«El nacionalismo es un sentimiento» nos dicen los nacionalistas, como si esgrimir la cualidad emotiva disipase el debate y esfumara cualquier réplica. La apelación identitaria operaría así como tranquilizante contra las siempre incómodas dudas inherentes a la discusión racional, y contra los argumentos sólidos que malogran zonas de confort, en las que una proclama hueca sirve más que un discurso hilado.
Vayamos por partes. Sentimientos tenemos todos, ésta es una consideración bastante irrelevante cuando de lo que hablamos es de democracia. Aunque concedo que los sentimientos de algunos pueden pasar por constituirse en nación étnica, irremisiblemente enfrentada al vecino. Otros, por sentir, hasta se sienten oprimidos por Estados pretendidamente autoritarios aún disfrutando de altavoces mediáticos plurales para contar sus pesares (y distorsiones). Unos cuantos confiesan conmoverse ante la mera hipótesis de edificar un muro «a lo Trump» entre conciudadanos. Los sentimientos de otros podrían ser, v.g., no pagar impuestos. A algunos nos provoca más emoción -¡somos así de raros, he fe confesarles!- un futuro con menos fronteras y prejuicios pero, en fin, para gustos (y sentimientos), los colores.
La ciudadanía, a pesar de los esfuerzos diarios en emborronar el concepto, no es un dolor de estómago. No nace del terruño, no brota de ningún árbol, ni de unos ancestros compartidos, ni de un héroe mitológico que dio su vida por la redención de todos nosotros. La ciudadanía no da gusto, ni comodidad o incomodidad, ni se siente ni se deja de sentir. La ciudadanía son las leyes democráticas que nos igualan a todos y frente a las que todos somos (o deberíamos ser) escrupulosamente iguales. Por ello, cualquier intento de parcelar la ciudadanía, esto es, de restringir el perímetro de seres humanos que disfrutan de sus derechos, es inaceptable. Inaceptable democráticamente.
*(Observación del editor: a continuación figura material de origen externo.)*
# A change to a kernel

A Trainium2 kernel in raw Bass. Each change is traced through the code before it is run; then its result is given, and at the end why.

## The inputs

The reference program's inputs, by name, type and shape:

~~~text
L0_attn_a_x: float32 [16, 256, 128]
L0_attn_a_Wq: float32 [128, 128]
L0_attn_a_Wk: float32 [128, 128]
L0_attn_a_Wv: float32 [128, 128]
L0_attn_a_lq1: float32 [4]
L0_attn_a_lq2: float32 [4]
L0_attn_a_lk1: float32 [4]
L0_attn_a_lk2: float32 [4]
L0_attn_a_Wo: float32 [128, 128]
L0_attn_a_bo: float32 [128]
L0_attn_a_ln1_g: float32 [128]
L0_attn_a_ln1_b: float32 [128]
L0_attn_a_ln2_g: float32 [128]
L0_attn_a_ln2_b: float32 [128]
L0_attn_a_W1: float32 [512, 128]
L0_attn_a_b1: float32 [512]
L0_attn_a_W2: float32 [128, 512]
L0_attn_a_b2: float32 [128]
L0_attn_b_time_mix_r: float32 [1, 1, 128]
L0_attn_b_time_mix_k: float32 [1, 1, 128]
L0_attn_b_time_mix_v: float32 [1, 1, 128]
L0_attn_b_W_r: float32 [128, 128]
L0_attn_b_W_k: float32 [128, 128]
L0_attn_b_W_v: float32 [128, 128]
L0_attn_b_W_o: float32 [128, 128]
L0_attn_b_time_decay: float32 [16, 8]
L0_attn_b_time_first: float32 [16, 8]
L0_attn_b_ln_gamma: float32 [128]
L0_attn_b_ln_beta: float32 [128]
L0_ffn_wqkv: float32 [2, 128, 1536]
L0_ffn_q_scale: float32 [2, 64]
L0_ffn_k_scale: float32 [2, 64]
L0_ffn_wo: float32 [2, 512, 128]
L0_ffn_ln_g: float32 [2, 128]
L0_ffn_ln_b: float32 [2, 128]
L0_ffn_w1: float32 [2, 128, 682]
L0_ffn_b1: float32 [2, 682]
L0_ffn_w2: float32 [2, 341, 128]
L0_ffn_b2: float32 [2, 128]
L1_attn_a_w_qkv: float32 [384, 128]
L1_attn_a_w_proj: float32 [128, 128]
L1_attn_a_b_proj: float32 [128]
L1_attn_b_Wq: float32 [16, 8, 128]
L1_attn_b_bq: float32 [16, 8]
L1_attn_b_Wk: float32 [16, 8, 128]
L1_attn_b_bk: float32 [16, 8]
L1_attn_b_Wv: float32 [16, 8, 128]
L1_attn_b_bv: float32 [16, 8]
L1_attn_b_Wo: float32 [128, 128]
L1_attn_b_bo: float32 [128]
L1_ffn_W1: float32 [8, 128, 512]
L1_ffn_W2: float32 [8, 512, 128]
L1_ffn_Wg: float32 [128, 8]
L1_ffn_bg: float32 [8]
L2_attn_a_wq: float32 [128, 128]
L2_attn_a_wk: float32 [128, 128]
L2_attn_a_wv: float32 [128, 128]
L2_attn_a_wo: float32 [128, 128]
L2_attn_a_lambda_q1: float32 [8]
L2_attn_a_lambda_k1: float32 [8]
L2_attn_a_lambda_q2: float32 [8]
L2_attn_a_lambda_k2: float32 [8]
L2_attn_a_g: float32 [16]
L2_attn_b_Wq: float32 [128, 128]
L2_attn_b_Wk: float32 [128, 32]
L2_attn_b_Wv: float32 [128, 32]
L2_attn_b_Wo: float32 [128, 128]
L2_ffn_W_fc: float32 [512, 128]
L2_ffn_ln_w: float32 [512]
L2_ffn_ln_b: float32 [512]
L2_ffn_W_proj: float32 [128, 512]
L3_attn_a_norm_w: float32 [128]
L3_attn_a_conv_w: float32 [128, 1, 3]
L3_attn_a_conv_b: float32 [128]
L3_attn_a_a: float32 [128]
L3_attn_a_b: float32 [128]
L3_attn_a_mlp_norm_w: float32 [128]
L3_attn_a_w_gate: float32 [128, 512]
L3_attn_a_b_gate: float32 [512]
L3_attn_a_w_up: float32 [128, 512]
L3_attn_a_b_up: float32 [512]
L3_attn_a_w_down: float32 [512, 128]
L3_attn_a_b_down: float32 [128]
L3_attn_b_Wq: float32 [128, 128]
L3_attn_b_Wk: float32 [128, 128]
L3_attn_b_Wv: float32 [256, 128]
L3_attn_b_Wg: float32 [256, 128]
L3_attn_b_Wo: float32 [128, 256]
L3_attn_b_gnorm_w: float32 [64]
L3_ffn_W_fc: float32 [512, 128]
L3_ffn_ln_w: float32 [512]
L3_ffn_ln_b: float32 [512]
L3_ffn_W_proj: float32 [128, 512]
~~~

Lo único que una persona con buenos sentimientos (ya que tanto se incide últimamente en ellos) puede desear es que el prójimo desarrolle las identidades… que le vengan en gana. Como si es bipolar o alberga en su seno hechos diferenciales diversos y contradictorios. Un señor de Huelva puede casarse con una señora de Cantabria, e irse juntos a vivir a Galicia y sentirse genuinamente gallegos. Claro que sí. Pueden hasta no sentir un ápice de sentimiento por España. O todo el furor patriótico que deseen. Y ni una ni otra consideración emotiva les habilita para tomar la decisión de romper los derechos que un andaluz puede y debe tener en los hospitales, escuelas, transportes o servicios de todo el país.
La ciudadanía democrática es lo que permite que desarrollemos tantas identidades libres como queramos. De ahí que la única modificación aceptable del perímetro de aplicación de nuestros derechos de ciudadanía es su EXTENSIÓN, no su restricción. Lo aceptable (y deseable) sería procurar que un luxemburgués y un italiano pagaran los mismos impuestos y que un griego y un sueco tuvieran los mismos servicios sociales. Ampliar los derechos de ciudadanía no vulnera más que fantasmas regresivos como la insolidaridad, pero no ataca ningún cimiento de la democracia.
Huelga añadir que el derecho de autodeterminación, más allá de la supongo «modélica» Constitución de Etiopía, no encuentra encaje legal en ningún texto democrático, descontados -y perdonen la obviedad- territorios postcoloniales y oprimidos políticamente. Ningún sistema de derecho que no sea soporte de un tinglado despótico puede permitir que, de buenas a primeras, y en nombre de las identidades, alguien levante un muro entre conciudadanos y diga: a partir de aquí, de esta línea, unilateral y arbitrariamente trazada, tú eres extranjero y tus derechos no son de aplicación.
Tal vez el nacionalismo sea una cuestión de sentimientos. La insolidaridad, la querencia por el privilegio, la xenofobia… son, por lo demás, sentimientos, sí, pero sentimientos perniciosos, oscuros, que entroncan con lo peor de la humanidad. Una ideología- con tintes a veces mesiánicos, que le acercan a los peores estigmas y dogmas de las religiones- y sólo una ha hecho de una condición tan aleatoria y fortuita como el lugar de nacimiento el verdadero elemento de segregación y supremacía política (he ahí todo su fundamento): esa ideología se llama nacionalismo. Una abigarrada suma de impostura democrática y esencialismo, trufada de racismo. De racismo puro y duro. A veces formulado con ciertos barnices formales que lo edulcoran, otras presentado abrupta y primitivamente, sin filtros.
Sentimientos tenemos todos, sí, pero de tan mala calidad ética y democrática como los que pretenden imponer ustedes, nacionalistas de todas las fronteras, les concedo que no.